Is there any way to discover what charset encoding a file is using?
There's no way to do this with 100% reliability. You have to decide which cost vs accuracy tradeoffs you are comfortable with. I discuss many possible algorithms (with pros & cons) in this reply: http://stackoverflow.com/questions/1077634/powershell-search-script-that-ignores-binary-files/1078277#1078277
As Richard indicated, theres no completely reliable way to do this. However, here are some potentially helpful links:
http://www.codeproject.com/KB/recipes/DetectEncoding.aspx
http://www.devhood.com/tutorials/tutorial_details.aspx?tutorial_id=469
http://msdn.microsoft.com/en-us/netframework/aa569610.aspx#Question2
See this: Detecting File Encodings in .NET
From Msdn:
There is no great way to detect an arbitrary ANSI code page, though there have been some attempts to do this based on the probability of certain byte sequences in the middle of text. We don't try that in StreamReader. A few file formats like XML or HTML have a way of specifying the character set on the first line in the file, so Web browsers, databases, and classes like XmlTextReader can read these files correctly. But many text files don't have this type of information built in.

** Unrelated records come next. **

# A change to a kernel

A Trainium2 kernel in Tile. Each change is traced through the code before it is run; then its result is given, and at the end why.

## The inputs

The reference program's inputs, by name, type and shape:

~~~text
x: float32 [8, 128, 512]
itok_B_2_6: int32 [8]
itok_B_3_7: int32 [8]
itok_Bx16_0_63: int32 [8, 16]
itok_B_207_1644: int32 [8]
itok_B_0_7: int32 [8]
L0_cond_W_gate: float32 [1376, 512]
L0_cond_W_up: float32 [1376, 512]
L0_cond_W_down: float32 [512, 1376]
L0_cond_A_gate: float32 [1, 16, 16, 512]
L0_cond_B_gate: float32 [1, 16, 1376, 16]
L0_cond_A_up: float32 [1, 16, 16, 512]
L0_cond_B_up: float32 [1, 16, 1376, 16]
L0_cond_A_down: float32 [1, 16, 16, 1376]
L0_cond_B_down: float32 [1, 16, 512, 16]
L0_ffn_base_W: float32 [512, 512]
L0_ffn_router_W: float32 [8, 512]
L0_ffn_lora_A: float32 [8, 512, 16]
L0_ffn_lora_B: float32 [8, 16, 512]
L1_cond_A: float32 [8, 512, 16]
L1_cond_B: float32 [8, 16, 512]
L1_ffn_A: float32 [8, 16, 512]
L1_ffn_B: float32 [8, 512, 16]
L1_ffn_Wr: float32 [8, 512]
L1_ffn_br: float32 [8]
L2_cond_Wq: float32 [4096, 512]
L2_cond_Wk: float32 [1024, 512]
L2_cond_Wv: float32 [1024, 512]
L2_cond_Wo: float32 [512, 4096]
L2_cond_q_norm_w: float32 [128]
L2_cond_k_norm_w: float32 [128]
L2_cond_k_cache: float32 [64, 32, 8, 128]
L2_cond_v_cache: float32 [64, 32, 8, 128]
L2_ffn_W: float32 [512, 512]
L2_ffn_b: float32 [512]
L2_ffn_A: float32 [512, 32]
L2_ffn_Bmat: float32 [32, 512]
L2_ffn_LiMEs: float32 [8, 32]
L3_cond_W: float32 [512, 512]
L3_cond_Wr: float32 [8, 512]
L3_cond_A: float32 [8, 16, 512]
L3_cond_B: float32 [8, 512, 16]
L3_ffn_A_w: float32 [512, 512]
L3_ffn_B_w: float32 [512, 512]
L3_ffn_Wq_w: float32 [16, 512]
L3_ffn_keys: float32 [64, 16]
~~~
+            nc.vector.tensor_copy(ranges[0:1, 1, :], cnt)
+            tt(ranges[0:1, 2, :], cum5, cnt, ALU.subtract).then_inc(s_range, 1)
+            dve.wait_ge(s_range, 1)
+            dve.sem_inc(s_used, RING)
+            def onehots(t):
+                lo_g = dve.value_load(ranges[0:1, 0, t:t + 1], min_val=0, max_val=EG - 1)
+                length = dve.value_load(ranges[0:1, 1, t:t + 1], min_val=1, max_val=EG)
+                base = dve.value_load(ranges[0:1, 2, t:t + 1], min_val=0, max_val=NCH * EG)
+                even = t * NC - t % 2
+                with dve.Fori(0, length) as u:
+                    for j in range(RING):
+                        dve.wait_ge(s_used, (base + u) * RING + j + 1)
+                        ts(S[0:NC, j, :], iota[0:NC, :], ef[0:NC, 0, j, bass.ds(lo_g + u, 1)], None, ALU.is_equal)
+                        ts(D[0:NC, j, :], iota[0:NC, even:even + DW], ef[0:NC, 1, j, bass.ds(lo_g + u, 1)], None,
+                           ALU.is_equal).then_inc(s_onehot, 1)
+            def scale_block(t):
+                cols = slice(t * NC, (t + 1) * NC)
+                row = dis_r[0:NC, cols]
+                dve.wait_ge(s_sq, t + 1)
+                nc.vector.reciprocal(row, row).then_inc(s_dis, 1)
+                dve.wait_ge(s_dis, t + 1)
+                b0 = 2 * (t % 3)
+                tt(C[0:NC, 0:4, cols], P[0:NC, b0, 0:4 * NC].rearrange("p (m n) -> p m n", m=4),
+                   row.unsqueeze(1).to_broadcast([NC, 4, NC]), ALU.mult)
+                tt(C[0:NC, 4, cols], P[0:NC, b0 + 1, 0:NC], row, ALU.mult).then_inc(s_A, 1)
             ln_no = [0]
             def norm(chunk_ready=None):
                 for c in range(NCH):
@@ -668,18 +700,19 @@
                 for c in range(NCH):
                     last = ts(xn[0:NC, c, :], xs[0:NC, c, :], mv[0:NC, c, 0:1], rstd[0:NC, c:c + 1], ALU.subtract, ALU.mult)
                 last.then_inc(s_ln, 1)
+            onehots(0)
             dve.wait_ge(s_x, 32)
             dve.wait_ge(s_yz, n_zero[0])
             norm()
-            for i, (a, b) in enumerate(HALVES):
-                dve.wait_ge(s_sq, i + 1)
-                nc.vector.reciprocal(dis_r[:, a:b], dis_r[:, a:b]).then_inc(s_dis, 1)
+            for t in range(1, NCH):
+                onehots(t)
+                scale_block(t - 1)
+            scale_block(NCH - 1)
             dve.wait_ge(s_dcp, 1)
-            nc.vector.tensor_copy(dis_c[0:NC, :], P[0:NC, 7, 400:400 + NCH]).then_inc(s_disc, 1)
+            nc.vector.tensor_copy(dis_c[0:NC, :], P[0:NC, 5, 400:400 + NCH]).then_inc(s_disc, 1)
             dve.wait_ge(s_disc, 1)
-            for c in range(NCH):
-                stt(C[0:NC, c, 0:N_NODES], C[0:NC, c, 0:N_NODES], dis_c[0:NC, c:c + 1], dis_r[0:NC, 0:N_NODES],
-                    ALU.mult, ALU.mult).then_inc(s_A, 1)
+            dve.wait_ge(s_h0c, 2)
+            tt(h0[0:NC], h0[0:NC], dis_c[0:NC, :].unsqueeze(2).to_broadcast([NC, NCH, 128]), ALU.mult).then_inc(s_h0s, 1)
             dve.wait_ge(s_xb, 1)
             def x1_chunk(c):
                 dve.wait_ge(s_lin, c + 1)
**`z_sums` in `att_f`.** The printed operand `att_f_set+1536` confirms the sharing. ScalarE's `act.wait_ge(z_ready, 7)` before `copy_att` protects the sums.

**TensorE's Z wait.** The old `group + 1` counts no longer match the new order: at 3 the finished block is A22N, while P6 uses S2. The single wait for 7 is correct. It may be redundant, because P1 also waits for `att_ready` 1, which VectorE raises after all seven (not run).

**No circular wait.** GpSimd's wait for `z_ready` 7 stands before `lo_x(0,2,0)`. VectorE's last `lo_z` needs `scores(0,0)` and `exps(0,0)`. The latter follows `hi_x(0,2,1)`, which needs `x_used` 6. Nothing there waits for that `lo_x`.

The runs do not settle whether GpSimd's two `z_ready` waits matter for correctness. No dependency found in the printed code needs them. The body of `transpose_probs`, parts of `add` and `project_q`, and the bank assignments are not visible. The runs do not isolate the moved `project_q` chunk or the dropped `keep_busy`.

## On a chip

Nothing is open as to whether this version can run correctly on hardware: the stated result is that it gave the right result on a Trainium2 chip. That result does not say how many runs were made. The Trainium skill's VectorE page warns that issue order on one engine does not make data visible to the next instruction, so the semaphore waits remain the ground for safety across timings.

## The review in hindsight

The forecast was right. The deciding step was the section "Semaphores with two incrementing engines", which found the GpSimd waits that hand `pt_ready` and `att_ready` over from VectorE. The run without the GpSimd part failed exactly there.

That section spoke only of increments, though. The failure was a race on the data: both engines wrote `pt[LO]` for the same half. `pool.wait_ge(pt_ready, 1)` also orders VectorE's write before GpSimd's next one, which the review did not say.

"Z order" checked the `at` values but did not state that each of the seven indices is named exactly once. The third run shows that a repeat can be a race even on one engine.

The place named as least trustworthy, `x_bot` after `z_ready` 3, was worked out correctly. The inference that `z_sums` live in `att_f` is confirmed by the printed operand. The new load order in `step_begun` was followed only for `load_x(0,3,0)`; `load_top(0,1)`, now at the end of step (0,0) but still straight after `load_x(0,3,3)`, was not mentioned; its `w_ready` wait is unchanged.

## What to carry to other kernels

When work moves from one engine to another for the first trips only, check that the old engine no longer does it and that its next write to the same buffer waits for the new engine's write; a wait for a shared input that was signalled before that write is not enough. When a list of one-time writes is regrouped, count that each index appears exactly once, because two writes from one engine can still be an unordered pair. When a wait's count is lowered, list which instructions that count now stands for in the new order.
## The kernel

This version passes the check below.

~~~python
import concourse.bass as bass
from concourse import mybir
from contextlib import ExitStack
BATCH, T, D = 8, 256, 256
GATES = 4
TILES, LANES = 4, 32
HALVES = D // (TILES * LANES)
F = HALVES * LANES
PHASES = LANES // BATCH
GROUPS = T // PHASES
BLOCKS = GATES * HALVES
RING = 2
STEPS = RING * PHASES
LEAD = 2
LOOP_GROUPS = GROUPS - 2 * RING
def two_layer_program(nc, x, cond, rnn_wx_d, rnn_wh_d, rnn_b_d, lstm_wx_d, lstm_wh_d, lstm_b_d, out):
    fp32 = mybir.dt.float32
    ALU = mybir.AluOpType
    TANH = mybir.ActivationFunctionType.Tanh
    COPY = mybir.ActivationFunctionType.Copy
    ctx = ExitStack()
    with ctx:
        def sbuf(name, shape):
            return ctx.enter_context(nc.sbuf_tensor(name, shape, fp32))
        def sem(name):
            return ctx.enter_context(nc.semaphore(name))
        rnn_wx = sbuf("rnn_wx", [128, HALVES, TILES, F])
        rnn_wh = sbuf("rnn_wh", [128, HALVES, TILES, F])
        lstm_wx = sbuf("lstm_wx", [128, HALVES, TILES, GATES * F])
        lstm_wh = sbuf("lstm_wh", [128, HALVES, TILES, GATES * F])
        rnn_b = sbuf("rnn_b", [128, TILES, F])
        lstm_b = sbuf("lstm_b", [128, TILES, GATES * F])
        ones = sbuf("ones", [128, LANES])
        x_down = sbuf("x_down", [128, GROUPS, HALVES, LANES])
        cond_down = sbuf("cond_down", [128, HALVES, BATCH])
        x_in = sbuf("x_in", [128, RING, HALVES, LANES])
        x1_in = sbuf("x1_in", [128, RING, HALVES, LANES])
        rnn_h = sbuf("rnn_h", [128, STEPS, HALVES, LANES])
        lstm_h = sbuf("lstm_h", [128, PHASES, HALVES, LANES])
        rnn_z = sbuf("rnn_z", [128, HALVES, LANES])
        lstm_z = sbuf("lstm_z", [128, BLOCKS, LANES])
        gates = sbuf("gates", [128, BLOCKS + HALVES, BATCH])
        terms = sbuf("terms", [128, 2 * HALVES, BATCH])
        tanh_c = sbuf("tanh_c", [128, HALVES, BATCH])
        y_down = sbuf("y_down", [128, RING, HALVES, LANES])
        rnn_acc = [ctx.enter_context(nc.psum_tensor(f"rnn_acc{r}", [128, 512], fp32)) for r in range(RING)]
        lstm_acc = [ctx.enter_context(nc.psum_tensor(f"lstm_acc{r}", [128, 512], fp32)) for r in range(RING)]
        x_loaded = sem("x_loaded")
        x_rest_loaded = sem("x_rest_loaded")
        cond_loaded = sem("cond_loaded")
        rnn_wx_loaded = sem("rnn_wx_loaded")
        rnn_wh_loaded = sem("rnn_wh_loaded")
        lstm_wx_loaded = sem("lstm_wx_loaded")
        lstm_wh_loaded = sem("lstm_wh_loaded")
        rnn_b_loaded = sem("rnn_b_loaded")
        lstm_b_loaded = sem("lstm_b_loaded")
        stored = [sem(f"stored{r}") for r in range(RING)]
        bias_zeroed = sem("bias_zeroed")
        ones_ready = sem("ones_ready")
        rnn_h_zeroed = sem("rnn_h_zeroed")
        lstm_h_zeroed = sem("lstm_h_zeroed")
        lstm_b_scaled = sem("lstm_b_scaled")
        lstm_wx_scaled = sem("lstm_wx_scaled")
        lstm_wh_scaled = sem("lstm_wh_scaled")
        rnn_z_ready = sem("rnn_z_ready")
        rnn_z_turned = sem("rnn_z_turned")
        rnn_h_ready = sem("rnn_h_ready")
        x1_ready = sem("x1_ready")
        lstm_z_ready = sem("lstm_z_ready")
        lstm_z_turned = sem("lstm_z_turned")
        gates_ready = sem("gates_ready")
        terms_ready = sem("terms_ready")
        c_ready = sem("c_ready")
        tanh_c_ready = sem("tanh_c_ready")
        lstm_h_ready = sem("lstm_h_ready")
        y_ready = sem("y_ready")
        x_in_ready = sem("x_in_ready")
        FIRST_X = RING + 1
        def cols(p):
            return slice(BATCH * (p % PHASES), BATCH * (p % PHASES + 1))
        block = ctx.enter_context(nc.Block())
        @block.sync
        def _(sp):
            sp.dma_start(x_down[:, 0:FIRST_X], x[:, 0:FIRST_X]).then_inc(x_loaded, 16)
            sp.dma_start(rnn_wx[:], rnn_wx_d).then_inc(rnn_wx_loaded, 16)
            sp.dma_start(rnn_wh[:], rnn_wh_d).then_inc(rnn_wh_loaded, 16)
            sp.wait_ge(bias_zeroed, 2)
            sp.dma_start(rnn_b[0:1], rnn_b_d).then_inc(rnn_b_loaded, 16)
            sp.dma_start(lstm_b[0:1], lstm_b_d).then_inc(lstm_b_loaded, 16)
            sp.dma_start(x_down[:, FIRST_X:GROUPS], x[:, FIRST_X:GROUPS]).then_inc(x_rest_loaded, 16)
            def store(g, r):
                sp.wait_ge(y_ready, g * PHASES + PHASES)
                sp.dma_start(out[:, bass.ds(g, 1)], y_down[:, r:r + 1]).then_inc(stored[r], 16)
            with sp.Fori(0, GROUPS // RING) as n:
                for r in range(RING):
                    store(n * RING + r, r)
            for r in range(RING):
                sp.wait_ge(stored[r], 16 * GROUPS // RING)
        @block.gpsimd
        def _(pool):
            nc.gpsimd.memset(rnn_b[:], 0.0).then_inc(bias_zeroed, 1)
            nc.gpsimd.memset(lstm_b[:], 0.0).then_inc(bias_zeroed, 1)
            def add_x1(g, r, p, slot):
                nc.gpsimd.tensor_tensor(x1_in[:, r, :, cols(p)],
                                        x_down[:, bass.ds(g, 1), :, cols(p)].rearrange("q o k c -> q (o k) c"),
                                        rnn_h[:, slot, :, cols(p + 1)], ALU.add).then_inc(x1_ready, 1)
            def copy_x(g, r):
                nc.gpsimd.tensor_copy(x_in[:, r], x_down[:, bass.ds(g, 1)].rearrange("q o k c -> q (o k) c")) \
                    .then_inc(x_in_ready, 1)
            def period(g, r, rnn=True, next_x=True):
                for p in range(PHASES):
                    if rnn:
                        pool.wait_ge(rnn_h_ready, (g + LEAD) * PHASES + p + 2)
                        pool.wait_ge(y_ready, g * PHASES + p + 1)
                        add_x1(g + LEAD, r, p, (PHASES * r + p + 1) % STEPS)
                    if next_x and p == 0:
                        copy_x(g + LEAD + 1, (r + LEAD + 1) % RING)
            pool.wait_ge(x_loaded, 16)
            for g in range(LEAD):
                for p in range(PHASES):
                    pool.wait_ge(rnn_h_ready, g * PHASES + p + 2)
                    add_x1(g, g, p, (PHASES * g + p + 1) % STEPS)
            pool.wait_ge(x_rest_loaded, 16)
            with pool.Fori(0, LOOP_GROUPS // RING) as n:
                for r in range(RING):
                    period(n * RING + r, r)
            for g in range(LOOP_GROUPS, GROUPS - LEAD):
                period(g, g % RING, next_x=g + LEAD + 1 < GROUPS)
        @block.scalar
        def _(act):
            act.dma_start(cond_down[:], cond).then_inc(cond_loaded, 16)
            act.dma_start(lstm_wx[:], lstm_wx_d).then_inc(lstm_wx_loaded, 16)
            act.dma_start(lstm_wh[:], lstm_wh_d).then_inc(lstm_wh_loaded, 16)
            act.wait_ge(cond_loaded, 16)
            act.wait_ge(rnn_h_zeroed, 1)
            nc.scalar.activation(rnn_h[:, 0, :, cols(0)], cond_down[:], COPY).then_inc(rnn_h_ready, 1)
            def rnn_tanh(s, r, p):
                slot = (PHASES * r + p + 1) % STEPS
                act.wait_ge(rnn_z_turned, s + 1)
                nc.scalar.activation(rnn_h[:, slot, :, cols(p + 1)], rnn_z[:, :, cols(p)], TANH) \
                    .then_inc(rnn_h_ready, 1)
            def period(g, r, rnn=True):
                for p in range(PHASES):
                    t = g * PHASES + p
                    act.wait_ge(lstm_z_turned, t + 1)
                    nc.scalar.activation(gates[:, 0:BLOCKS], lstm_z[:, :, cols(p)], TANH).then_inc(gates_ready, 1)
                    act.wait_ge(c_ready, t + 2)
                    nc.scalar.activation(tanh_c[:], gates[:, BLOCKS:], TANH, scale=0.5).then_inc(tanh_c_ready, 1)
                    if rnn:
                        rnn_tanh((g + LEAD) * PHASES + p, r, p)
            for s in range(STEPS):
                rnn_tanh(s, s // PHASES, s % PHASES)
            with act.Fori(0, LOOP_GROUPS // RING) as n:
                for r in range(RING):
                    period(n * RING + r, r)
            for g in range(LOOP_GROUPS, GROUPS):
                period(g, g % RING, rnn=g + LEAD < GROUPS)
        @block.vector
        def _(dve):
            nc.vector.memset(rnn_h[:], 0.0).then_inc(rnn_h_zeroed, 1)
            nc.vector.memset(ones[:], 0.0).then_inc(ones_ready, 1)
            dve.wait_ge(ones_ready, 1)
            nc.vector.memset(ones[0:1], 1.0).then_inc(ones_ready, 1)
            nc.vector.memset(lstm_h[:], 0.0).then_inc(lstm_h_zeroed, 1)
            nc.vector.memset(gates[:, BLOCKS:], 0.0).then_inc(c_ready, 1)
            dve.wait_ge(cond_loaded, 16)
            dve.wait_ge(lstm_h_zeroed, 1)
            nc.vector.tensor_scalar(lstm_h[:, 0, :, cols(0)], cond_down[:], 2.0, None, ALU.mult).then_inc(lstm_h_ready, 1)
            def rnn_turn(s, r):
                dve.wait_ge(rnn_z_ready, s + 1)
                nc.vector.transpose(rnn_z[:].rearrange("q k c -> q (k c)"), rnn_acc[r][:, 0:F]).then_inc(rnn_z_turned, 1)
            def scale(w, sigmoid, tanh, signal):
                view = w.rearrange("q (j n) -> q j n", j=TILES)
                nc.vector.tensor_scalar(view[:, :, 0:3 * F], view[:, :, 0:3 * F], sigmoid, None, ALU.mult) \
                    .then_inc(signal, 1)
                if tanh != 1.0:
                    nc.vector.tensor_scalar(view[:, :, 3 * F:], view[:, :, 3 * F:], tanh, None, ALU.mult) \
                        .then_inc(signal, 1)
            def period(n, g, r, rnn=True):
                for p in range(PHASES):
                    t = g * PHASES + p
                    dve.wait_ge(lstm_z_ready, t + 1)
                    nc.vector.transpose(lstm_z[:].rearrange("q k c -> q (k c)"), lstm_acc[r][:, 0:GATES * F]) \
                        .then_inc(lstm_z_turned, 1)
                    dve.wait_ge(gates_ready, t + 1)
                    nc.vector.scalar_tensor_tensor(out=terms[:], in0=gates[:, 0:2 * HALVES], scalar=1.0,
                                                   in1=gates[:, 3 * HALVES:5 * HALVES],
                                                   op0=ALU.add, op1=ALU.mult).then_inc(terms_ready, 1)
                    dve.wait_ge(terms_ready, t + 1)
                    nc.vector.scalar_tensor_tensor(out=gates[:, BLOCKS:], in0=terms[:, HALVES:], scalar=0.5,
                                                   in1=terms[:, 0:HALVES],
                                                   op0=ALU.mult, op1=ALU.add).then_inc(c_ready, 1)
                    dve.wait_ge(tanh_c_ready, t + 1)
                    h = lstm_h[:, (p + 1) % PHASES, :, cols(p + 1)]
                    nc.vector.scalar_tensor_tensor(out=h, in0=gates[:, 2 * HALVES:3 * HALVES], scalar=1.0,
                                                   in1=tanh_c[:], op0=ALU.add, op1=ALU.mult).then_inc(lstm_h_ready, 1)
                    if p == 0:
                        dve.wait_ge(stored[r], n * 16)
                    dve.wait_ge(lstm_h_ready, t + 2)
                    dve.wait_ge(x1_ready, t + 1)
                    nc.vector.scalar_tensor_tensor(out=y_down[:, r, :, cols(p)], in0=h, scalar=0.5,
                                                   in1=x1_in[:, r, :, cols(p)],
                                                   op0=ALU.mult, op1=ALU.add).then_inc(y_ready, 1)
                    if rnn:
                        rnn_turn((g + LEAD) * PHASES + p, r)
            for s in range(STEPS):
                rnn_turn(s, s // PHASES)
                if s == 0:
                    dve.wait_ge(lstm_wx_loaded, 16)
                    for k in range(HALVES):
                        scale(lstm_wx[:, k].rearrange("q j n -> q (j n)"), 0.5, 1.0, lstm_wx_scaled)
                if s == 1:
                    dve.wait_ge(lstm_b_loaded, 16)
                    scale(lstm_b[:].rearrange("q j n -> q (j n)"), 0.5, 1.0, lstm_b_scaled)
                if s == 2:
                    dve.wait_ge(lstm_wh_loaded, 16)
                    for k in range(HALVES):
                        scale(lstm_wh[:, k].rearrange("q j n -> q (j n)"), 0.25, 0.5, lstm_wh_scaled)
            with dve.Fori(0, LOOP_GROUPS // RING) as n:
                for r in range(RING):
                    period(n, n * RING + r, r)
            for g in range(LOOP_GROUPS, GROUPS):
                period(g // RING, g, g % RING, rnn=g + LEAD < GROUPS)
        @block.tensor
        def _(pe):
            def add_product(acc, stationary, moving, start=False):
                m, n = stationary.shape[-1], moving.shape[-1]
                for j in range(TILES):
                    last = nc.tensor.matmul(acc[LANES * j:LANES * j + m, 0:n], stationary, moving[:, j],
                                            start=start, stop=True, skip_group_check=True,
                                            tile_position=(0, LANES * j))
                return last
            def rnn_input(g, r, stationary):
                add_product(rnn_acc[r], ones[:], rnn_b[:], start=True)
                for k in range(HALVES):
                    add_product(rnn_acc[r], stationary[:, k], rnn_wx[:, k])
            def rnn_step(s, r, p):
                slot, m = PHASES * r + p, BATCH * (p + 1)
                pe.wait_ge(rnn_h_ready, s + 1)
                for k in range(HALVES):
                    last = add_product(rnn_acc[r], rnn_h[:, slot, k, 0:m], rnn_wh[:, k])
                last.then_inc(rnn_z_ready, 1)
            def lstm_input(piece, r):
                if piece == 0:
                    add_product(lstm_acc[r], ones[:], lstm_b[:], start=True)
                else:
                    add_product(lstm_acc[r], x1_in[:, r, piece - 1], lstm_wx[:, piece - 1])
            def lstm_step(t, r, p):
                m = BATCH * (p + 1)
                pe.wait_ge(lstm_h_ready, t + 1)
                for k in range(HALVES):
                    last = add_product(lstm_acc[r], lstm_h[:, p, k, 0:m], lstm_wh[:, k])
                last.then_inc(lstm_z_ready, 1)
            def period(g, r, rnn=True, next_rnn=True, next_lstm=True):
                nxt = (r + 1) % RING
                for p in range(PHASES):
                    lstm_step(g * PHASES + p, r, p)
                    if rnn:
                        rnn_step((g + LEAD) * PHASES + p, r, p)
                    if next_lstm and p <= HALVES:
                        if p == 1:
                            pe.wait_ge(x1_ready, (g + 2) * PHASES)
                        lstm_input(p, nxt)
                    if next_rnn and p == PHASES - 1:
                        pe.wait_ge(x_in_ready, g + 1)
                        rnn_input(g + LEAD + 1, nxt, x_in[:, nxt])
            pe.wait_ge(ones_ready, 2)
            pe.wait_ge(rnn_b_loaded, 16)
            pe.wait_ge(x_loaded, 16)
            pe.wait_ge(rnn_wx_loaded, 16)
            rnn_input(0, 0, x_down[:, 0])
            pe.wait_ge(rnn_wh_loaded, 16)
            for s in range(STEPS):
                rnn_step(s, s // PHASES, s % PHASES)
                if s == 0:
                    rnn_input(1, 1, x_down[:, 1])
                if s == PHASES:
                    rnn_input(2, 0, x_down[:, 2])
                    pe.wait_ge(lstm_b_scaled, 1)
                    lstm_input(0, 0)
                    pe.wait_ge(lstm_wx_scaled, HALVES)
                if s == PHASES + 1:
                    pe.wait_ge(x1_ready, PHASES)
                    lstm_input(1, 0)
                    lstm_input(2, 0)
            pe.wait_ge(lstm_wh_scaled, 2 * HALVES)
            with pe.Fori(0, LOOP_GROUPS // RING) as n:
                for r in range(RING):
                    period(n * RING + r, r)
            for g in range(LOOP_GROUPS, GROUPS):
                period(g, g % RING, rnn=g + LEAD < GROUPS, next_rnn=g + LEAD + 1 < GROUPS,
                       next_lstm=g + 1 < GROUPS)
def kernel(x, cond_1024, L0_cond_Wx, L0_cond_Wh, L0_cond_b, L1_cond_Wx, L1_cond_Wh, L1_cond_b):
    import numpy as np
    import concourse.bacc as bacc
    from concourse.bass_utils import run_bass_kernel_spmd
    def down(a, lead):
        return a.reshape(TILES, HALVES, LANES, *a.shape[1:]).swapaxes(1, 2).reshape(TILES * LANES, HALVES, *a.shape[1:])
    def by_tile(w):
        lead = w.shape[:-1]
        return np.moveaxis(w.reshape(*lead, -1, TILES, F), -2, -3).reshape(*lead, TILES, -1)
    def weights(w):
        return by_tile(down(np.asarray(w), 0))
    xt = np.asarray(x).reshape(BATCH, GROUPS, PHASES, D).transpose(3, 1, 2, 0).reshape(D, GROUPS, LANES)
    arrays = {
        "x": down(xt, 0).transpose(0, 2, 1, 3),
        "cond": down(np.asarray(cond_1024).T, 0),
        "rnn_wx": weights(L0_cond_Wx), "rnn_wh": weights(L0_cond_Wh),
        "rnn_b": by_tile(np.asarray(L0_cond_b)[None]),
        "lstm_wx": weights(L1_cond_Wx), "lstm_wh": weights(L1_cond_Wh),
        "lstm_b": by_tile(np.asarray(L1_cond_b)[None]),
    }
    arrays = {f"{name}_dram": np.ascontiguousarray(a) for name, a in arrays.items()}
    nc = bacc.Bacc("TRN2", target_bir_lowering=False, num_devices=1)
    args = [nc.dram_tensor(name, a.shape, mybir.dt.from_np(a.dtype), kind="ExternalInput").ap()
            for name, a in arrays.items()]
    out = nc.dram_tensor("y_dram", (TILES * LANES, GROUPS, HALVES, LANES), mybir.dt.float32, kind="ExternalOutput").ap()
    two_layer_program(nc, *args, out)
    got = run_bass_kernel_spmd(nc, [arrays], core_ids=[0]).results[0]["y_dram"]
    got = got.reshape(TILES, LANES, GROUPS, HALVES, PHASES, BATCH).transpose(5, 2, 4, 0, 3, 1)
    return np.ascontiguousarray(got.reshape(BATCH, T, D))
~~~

The only way to reliably do this is to look for byte order marks at the start of the text file. (This blob more generally represents the endianness of character encoding used, but also the encoding - e.g. UTF8, UTF16, UTF32). Unfortunately, this method only works for Unicode-based encodings, and nothing before that (for which much less reliable methods must be used).
The StreamReader
type supports detecting these marks to determine the encoding - you simply need to pass a flag to the parameter as such:
new System.IO.StreamReader("path", true)
You can then check the value of stremReader.CurrentEncoding
to determine the encoding used by the file. Note however that if no byte encoding marks exist, then CurrentEncoding
will default to Encoding.Default
.
I've coded that a while ago in C++, and it got pretty complex. Here's what I do (accepting the first that matches):
- Look for Byte Order Marks
- Check if the text is valid UTF-32 BE/LE
- Check if the text is valid UTF-16 BE/LE
- Check if the text is valid UTF-8
- Assume current code page
This copes with the many BOM-less text files that are out there, but does not help with text stored with custom ANSI code pages.
For these, there's no deterministic detection possible. E.g. a file saved with "eastern european" encoding and loading on a computer with "western european" default code page will be garbled.
The only possibility to help in this case is let the user select the code page (from a user experience, the best would be letting the user change the assumed encoding when he sees the text).
It works OK on a test set but of course misinterpretations are possible, if unlikely.
Code Pages could be determined by a statistical analysis of the text (e.g. frequency of character pairs and triplets containing non-ASCII characters, or word lists in different languages, but I haven't found any suitable approach trying that.
The Win32 IsTextUnicode is notoriously bad, it checks only for UTF-16, and is probably the culprit behind the "bush hid the facts" thing in notepad.
As peterchen wrote you should write "bush hide the facts" in the Notepad.exe, save and reopen it to see how difficult is to detect the Encoding.